MongoNetworkError: ... tlsv1 alert internal error ... SSL alert number 80

That TLS-alert-80 is Atlas's signature for source IP not in the access list — not a credential or cluster problem (the staging app connects fine from the VM). Note envs/prod/terraform.tfvars shows 0.0.0.0/0, but the live allowlist is restrictive — treat the live behaviour as authority and assume IaC drift, do not trust the checked-in 0.0.0.0/0.

So reconcile staging from an allowlisted context, not a laptop. Two practical options:

# A. Read-only dry-run / introspection from the VM (allowlisted), via the running api container:
az vm run-command invoke -g rg-sv0-staging -n vm-sv0-staging-1 --command-id RunShellScript \
--scripts 'docker exec sv0-api node -e "const {MongoClient}=require(\"mongodb\");(async()=>{const c=new MongoClient(process.env.MONGODB_URI);await c.connect();console.log(JSON.stringify(await c.db(process.env.MONGODB_DB).collection(\"tenants\").find({},{projection:{_id:0,slug:1,display_name:1,tenant_class:1,status:1}}).toArray()));await c.close();})()"' \
--query "value[0].message" -o tsv

# B. To actually reconcile: add the operator IP to the LIVE staging allowlist (resolve the
# IaC drift first), then run scripts/apply-canonical-tenants.ts from the laptop; or run it
# from a CI runner / the VM whose egress is already allowlisted.

Staging already holds all 6 canonical tenants (it is not create-first) — so it is reconcile-only, just from the right network.

First reconciliation (2026-05-20)

Order: dev → dev-azure → staging — dry-run and read the report before every --apply.

All three non-prod envs turned out to already hold the 6 canonical slugs (no rename, no create needed — just identity drift).
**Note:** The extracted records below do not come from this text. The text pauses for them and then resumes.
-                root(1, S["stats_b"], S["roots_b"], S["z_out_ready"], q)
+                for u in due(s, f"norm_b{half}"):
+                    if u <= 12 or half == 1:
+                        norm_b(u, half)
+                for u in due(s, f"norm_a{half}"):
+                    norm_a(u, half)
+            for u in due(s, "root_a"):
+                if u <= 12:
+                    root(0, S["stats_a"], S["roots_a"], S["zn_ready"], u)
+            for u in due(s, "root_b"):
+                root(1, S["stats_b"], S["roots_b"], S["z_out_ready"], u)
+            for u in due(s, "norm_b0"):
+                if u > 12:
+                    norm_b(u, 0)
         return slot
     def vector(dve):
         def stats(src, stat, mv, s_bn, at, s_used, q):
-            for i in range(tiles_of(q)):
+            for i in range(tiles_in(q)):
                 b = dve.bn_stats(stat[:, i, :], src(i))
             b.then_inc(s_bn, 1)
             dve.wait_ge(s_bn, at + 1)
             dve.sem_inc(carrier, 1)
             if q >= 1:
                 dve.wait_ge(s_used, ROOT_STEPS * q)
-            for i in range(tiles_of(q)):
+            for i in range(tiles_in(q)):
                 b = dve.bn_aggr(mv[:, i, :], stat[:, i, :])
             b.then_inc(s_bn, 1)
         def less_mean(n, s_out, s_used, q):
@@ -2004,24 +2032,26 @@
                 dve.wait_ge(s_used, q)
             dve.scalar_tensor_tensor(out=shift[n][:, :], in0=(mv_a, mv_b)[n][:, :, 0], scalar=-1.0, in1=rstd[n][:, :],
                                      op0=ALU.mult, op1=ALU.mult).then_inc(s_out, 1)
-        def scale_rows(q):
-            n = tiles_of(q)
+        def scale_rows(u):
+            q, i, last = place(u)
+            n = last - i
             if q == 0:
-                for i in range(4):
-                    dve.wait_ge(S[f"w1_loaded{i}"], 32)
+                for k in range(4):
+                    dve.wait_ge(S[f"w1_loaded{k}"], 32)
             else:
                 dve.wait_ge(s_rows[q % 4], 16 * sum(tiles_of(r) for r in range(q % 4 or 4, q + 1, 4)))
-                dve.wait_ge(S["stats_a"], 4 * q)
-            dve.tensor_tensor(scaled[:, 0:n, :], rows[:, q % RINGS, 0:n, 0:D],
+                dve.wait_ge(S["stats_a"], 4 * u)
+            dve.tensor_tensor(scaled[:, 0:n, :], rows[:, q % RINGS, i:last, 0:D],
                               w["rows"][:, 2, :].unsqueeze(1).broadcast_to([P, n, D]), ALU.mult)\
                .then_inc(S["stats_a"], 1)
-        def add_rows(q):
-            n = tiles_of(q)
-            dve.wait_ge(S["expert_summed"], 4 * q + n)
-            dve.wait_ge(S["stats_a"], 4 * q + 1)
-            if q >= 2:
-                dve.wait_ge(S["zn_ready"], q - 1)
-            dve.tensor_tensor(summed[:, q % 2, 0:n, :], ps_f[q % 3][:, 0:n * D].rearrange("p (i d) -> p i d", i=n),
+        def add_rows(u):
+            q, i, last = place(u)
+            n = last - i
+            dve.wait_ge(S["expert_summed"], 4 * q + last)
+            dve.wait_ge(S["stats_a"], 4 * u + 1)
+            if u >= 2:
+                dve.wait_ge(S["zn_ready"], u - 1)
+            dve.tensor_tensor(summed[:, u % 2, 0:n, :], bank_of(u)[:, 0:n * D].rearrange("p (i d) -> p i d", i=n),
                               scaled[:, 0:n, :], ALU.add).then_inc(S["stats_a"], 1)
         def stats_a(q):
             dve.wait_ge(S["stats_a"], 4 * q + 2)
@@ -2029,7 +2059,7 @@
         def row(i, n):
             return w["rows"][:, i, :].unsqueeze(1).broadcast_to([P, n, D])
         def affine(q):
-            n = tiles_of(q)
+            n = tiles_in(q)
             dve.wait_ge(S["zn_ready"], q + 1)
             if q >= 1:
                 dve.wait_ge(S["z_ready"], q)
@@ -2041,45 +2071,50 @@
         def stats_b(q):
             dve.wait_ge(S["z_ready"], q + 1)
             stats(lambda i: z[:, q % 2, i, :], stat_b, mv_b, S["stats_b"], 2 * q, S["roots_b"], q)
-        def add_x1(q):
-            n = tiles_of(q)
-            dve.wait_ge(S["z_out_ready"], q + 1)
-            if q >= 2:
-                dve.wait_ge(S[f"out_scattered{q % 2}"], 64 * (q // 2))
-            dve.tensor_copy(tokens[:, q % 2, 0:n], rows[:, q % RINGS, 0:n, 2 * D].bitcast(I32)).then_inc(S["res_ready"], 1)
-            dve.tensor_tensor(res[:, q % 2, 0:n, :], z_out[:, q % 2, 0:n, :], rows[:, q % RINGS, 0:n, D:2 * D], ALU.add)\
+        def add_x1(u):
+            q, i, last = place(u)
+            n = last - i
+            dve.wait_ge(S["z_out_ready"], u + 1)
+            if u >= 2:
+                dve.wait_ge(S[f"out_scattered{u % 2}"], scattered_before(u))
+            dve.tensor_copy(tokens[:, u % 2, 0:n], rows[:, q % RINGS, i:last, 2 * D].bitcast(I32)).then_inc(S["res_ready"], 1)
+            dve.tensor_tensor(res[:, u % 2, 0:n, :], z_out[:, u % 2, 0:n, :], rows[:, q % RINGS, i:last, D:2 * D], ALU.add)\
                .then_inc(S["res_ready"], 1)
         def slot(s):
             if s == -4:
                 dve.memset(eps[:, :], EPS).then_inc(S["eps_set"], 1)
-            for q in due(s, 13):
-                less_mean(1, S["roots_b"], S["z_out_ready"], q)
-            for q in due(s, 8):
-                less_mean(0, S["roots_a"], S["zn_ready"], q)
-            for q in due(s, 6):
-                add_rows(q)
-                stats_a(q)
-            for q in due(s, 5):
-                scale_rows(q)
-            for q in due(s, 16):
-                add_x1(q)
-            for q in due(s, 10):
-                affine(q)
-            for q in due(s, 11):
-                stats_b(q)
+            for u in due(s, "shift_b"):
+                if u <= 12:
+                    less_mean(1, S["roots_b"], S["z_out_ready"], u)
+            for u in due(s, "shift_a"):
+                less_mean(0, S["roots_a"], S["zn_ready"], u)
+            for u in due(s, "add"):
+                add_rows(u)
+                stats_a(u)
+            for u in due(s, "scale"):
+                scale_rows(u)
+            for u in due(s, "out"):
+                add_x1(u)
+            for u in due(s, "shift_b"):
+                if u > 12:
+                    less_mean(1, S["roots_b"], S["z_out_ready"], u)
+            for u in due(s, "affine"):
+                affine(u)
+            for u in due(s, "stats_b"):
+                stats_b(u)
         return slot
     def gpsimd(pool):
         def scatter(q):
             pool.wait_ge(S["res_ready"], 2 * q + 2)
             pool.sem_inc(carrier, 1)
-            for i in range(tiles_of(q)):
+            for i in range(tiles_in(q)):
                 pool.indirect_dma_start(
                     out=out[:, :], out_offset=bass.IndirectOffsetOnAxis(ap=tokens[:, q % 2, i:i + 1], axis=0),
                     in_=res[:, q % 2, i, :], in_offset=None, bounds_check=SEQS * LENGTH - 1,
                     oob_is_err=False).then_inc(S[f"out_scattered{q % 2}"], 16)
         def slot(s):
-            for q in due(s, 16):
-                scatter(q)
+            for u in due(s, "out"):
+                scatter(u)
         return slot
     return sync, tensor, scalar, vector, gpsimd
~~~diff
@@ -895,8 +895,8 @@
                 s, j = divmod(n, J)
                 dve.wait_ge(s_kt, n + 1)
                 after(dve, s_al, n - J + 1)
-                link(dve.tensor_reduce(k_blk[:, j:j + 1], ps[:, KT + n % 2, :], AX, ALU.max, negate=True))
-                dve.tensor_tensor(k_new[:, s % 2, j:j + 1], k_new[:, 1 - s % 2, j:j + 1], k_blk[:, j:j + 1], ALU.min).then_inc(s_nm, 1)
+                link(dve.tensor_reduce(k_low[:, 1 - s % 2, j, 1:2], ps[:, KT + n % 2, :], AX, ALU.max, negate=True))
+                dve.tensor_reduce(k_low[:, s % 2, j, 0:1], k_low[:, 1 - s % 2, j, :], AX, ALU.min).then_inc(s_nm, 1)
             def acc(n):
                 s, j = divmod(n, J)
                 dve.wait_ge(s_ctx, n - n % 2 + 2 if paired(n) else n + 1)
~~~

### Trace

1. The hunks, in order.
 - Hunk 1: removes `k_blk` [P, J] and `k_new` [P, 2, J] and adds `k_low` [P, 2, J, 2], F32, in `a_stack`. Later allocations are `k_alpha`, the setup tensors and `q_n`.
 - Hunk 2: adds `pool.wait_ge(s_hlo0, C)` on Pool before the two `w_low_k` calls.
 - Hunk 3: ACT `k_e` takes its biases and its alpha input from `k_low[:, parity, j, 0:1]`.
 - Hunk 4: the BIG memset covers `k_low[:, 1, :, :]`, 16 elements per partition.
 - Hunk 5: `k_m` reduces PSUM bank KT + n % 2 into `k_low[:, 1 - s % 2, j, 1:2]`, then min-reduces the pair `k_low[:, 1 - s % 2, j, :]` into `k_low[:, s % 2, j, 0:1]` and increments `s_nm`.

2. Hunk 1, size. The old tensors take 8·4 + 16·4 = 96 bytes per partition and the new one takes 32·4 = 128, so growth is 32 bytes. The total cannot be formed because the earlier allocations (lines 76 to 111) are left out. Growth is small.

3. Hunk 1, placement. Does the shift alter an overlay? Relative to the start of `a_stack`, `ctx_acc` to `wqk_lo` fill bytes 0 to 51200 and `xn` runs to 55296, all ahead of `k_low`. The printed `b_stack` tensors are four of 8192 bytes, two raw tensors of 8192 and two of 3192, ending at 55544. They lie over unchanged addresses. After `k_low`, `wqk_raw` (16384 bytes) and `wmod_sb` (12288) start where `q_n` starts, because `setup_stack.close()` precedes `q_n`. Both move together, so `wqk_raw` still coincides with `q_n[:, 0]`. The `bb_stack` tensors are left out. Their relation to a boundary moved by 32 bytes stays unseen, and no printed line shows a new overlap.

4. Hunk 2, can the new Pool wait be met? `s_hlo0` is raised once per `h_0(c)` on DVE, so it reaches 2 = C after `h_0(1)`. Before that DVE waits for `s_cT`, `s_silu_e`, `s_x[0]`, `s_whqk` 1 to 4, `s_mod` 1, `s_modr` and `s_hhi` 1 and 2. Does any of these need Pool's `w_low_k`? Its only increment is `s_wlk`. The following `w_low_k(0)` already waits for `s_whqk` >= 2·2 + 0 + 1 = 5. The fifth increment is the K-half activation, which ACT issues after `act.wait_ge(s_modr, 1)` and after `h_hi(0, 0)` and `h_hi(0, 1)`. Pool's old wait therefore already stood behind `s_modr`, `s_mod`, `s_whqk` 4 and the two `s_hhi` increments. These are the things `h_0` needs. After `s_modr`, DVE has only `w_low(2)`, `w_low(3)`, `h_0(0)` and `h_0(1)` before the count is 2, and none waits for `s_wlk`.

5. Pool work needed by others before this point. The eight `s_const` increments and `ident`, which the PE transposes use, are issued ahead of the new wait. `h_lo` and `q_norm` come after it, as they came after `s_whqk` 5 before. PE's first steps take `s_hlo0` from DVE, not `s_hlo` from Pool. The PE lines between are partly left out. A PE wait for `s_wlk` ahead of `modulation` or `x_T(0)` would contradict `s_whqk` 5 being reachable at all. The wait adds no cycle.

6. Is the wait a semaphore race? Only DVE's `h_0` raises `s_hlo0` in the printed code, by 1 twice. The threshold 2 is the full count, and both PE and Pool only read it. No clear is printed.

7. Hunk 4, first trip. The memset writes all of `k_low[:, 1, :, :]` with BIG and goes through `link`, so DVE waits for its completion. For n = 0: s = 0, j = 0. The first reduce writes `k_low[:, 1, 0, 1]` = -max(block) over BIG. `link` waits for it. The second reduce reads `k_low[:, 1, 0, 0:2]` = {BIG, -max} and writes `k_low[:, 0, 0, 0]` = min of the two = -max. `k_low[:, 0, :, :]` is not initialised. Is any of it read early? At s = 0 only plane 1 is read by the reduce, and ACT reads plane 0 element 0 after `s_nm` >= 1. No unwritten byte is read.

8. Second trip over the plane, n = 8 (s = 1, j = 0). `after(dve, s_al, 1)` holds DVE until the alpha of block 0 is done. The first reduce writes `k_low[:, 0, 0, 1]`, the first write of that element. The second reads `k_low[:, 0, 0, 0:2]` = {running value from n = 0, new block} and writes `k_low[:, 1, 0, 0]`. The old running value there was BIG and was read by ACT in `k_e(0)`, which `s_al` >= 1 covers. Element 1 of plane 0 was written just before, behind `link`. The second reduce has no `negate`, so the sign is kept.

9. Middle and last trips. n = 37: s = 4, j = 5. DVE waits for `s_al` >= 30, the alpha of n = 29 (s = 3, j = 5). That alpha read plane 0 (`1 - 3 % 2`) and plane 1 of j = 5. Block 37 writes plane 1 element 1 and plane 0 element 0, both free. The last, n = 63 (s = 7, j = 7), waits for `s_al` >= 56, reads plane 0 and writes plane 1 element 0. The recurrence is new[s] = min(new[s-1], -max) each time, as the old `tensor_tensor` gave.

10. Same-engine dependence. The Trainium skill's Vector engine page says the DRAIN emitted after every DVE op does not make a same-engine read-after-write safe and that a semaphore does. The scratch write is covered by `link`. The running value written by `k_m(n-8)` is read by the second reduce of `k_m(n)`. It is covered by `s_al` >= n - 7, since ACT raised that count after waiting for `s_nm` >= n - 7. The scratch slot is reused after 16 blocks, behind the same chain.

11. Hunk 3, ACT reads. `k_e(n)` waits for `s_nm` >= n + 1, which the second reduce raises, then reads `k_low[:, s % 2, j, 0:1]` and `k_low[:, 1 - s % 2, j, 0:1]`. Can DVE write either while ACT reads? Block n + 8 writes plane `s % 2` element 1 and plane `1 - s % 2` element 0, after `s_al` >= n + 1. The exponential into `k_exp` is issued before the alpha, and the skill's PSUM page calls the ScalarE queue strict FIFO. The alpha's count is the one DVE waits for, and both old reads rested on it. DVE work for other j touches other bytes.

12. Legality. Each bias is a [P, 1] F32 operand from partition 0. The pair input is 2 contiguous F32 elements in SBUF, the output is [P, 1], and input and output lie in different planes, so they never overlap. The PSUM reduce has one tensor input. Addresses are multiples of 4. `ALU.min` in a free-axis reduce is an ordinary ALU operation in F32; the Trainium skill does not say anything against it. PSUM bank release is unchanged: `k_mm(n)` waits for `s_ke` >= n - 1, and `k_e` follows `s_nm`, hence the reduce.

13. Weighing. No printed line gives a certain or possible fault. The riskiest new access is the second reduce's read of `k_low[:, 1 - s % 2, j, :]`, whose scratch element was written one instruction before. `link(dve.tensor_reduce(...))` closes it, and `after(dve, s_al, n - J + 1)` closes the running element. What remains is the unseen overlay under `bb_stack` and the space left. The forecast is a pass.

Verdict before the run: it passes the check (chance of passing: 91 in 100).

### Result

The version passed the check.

The drift was nearly identical everywhere, because the demo-w1 seed created the row with display_name = the slug and $setOnInsert never corrected it once the const set "Demo W1".

envDBdrift foundapplied
Hetzner devsv0_platformdemo-w1 display_name "demo-w1""Demo W1"✅ → 6 in sync
Azure devsv0_devdemo-w1 display_name; securityv0-internal status "evaluation""internal"✅ → 6 in sync
Azure stagingsv0_stagingdemo-w1 display_name only✅ applied VM-side via az (laptop is allowlist-blocked) → 6 in sync

Production

Not covered by routine reconciliation. app.securityv0.com uses a different WorkOS app (powerful-falcon-83) and is customer-facing; apply only with explicit approval, same dry-run-first procedure, extra care on status. The full cross-env auto-promotion provisioner is deliberately deferred (see the design note sv0-platform .scratch/design-notes/2026-05-19-tenant-provisioning-promotion.md); this runbook is the manual interim.